Research

The current global projections of future sea level rise are the basis for developing inundation hazard maps. However, contributions from spatially variable coastal subsidence have generally not been considered in these projections. Here, we use SAR interferometric measurements and GNSS data to show subsidence rates of less than 2 mm/yr along the majority of coastal areas along San Francisco Bay. However, rates exceed 10 mm/yr in some areas underlain by compacting artificial landfill and Holocene mud deposits. The maps estimating 100-year inundation hazards solely based on the projection of sea level rise from various emission scenarios underestimate the area at risk of flooding by 3.7% - 90.9%, compared with revised maps that account for the contribution of local land subsidence. Given ongoing land subsidence, we project that an area of 125 km2 – 429 km2 will be vulnerable to inundation, as opposed to 51 km2 – 413 km2 considering sea level rise alone. [Shirzaei & Burgmann 2018 Science Ad.]

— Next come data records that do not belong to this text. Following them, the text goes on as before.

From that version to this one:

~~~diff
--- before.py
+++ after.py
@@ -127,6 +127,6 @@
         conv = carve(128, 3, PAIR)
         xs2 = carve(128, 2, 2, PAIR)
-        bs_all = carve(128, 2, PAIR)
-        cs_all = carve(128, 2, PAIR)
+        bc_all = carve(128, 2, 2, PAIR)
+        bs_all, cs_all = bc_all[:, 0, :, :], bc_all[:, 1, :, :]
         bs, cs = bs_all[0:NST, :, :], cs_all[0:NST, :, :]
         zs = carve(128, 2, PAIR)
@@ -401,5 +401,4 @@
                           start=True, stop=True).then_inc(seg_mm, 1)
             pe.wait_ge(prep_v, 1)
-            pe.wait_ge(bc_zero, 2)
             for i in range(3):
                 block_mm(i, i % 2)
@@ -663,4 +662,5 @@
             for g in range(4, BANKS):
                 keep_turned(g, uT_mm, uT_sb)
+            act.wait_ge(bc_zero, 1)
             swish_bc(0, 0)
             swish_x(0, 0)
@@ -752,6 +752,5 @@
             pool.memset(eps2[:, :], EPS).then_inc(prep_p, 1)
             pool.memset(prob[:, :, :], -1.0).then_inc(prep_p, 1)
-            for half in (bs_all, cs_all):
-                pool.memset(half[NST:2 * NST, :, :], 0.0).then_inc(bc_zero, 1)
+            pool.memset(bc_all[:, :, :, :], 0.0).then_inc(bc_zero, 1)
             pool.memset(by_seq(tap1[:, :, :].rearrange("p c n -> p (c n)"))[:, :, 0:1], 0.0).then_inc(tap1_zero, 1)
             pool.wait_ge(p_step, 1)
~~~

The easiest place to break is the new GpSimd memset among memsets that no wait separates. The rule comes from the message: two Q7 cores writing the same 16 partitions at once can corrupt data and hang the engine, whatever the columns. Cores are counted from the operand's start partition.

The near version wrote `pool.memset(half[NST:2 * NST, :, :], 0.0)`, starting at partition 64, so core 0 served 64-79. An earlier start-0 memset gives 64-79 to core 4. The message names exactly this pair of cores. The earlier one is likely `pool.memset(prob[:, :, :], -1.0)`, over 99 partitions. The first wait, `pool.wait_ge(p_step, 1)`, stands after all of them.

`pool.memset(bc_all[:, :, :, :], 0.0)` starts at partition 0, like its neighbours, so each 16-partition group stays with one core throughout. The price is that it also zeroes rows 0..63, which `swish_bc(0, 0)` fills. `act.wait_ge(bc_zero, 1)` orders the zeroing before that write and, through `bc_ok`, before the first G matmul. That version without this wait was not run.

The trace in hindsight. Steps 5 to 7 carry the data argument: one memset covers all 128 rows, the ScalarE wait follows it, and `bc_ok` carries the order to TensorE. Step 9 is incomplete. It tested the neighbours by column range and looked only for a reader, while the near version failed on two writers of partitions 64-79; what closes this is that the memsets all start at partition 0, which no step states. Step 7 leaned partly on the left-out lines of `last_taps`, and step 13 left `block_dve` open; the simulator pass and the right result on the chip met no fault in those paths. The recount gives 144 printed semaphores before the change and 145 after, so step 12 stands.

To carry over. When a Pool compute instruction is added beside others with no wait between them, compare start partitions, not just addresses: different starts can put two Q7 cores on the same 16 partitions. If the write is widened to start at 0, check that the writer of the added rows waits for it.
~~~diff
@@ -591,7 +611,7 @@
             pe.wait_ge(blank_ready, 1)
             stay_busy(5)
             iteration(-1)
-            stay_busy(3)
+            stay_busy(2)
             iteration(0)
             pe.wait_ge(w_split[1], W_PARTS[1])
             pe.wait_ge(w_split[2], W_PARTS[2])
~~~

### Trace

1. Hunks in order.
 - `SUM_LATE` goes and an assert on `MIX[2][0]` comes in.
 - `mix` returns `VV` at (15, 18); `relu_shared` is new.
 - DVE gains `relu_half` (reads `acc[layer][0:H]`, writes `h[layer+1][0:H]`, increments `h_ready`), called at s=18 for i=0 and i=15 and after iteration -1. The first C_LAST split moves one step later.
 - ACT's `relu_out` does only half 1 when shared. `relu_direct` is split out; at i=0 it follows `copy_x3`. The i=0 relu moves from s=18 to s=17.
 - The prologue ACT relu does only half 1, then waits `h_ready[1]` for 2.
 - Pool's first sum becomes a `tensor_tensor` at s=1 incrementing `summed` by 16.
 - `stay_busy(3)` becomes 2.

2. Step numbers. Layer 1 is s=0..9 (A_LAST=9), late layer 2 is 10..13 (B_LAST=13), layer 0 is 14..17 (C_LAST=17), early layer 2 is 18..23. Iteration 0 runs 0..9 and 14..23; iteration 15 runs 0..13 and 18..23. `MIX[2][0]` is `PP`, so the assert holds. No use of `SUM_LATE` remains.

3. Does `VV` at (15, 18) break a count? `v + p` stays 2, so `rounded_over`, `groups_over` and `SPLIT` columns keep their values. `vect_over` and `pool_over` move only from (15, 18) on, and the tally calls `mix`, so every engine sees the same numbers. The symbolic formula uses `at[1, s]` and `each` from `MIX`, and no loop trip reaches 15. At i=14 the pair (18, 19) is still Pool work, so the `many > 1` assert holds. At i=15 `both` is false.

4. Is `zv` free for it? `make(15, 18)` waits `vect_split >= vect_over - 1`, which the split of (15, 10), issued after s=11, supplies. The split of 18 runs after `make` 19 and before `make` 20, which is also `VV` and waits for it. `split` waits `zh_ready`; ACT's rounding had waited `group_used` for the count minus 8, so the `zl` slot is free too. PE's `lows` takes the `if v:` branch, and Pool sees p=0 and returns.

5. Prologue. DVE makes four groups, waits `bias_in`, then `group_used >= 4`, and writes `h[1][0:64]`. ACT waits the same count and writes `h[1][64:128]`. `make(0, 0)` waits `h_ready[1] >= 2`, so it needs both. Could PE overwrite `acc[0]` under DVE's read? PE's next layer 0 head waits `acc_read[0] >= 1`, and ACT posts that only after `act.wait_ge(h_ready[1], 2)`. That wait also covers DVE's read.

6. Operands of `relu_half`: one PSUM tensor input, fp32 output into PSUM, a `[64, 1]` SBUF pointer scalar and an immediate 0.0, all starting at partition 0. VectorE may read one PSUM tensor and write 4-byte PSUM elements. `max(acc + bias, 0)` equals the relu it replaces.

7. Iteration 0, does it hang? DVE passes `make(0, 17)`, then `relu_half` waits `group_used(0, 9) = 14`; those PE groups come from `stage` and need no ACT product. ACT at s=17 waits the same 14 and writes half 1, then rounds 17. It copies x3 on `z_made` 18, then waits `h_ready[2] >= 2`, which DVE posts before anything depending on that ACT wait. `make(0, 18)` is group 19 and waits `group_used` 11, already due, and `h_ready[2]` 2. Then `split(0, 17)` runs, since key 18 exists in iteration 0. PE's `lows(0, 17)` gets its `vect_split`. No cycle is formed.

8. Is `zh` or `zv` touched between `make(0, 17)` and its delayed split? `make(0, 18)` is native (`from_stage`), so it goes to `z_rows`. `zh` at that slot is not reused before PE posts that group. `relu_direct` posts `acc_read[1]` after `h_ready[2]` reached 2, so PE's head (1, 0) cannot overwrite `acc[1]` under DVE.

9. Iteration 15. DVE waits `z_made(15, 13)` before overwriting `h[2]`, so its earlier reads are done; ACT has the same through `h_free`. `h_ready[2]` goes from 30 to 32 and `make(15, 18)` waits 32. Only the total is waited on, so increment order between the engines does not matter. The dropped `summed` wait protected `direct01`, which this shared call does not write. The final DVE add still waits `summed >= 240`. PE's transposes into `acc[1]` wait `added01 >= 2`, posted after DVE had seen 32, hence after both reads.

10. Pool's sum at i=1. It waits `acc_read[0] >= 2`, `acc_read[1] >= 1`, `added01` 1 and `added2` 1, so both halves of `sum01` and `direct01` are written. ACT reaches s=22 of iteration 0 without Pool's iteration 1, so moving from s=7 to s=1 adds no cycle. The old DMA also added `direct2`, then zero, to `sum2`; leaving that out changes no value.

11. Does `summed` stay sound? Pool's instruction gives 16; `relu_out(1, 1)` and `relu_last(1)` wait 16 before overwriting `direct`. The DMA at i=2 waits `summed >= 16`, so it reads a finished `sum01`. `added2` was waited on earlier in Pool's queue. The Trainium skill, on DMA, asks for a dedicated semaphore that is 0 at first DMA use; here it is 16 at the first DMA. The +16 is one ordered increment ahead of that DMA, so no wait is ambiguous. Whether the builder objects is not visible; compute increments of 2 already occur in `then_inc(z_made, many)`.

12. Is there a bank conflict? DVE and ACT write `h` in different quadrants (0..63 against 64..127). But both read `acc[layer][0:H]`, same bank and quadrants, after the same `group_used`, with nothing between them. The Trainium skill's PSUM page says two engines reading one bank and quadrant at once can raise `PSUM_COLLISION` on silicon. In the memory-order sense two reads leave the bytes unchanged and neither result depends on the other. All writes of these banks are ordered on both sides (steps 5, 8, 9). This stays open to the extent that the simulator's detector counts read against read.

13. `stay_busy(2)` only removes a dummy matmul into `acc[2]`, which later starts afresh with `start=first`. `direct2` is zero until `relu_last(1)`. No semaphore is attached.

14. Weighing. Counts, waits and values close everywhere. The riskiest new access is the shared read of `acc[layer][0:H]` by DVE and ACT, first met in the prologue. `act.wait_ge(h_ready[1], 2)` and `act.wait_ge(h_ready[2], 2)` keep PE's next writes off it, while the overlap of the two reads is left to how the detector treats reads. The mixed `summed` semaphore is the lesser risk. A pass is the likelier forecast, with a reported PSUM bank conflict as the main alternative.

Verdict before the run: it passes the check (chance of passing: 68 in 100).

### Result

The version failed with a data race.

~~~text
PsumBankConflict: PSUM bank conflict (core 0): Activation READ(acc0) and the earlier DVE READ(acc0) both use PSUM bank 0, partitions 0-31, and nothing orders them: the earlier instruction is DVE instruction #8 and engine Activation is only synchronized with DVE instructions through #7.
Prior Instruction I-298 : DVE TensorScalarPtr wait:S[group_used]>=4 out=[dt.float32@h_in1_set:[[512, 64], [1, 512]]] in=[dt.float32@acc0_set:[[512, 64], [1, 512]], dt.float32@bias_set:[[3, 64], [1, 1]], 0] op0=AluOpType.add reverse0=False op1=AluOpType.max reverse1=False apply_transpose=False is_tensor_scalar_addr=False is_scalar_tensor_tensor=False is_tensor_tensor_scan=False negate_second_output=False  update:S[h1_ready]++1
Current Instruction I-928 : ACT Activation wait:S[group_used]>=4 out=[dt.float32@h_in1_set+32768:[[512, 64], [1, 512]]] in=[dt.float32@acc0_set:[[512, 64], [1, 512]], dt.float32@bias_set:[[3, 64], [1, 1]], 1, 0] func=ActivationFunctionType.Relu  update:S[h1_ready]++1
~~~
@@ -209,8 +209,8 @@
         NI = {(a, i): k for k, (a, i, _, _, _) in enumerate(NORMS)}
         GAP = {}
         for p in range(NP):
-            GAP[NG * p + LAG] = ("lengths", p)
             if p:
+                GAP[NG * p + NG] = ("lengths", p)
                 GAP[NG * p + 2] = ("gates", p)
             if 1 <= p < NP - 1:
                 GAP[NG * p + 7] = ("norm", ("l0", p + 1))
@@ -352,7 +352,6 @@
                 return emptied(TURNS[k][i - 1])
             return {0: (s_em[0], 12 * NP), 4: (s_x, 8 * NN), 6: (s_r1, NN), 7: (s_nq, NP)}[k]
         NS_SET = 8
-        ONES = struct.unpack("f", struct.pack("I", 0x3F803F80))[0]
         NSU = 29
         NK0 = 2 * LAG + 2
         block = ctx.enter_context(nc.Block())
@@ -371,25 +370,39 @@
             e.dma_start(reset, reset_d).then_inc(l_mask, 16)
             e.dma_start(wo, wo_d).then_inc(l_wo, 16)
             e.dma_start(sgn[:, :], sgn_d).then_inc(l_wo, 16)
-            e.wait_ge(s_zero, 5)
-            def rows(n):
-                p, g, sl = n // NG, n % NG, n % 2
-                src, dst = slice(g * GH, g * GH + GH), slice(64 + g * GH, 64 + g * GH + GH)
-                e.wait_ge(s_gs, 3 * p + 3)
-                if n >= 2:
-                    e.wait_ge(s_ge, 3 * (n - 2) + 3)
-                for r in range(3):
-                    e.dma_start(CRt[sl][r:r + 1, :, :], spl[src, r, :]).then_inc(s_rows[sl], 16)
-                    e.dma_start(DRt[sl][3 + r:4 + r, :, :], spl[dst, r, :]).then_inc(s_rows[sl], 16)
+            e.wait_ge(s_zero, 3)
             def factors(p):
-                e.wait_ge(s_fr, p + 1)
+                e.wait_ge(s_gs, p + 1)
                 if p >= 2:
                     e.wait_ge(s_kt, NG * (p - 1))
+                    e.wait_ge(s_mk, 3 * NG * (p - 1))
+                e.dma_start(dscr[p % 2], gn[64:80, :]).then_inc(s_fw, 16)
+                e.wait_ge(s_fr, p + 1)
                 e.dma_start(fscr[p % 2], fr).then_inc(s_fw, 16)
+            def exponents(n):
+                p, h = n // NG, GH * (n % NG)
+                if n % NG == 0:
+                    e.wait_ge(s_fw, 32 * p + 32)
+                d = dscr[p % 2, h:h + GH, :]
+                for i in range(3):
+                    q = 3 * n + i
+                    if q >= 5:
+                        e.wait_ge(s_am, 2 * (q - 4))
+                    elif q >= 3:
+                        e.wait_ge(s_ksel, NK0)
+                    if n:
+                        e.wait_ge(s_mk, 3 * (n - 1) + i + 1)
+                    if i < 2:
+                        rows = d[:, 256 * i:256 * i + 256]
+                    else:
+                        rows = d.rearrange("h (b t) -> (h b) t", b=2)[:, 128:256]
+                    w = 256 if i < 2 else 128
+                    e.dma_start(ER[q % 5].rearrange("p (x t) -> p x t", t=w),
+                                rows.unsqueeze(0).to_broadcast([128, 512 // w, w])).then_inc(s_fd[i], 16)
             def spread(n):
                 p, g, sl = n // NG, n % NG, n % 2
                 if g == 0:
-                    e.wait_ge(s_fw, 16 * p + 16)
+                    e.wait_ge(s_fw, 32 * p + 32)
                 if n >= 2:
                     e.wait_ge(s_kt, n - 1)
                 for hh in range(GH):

The accelerated rate of decline in groundwater levels across California’s Central Valley results from over-drafting and low rates of natural recharge and is exacerbated by droughts. The lack of observations with adequate spatiotemporal resolution to constrain the evolution of groundwater resources poses serious challenges to water management efforts. Here, we present SAR interferometric measurements of high-resolution vertical land motion across the valley, revealing multiscale patterns of aquifer hydrogeological properties and groundwater storage change. Investigating the depletion and degradation of the aquifer-system during 2007 – 2010, when the entire valley experienced a severe drought, we find that ~2% of total aquifer-system storage was permanently lost, owing to irreversible compaction of the system. Over this period, the seasonal groundwater storage change amplitude of 10.11 ± 2.5 km3 modulates a long term groundwater storage decline of 21.32 ± 7.2 km3. Estimates for sub-basins show more complex patterns, most likely associated with local hydrogeology, recharge, demand and underground flow. Presented measurements of aquifer-system compaction provide a more complete understanding of groundwater dynamics and can potentially be used to improve water security. [Ojha et al. 2018 WRR]

Observations that unequivocally link seismicity and wastewater injection are scarce. Here we show that wastewater injection in eastern Texas causes uplift, detectable using radar interferometric data to > 8 km from the wells. Using measured uplift, reported injection data, and a poroelastic model, we compute the crustal strain and pore pressure. We infer that a > 1 MPa increase in pore pressure in rocks with low compressibility triggers earthquakes including the Mw4.8, 17 May 2012 event, the largest earthquake recorded in east Texas. Seismic activity increased even while injection rates declined owing to diffusion of pore pressure from earlier periods with higher injection rates. Induced seismicity potential is suppressed where tight confining formations prevent pore pressure from propagating into crystalline basement rocks. [Shirzaei et al. 2016 Science] 

Wavelet-based InSAR (WabInSAR) time series algorithm uses an improved filtering scheme that combines and inverts a large set of unwrapped interferograms to generate an accurate time series of the surface motion. This approach applies a variety of sophisticated wavelet-based filters to estimate the interferometric phase noise and reduce the effects of systematic and random artefacts, such as spatially correlated and temporal uncorrelated components of the atmospheric delay, and the digital elevation model and orbital errors.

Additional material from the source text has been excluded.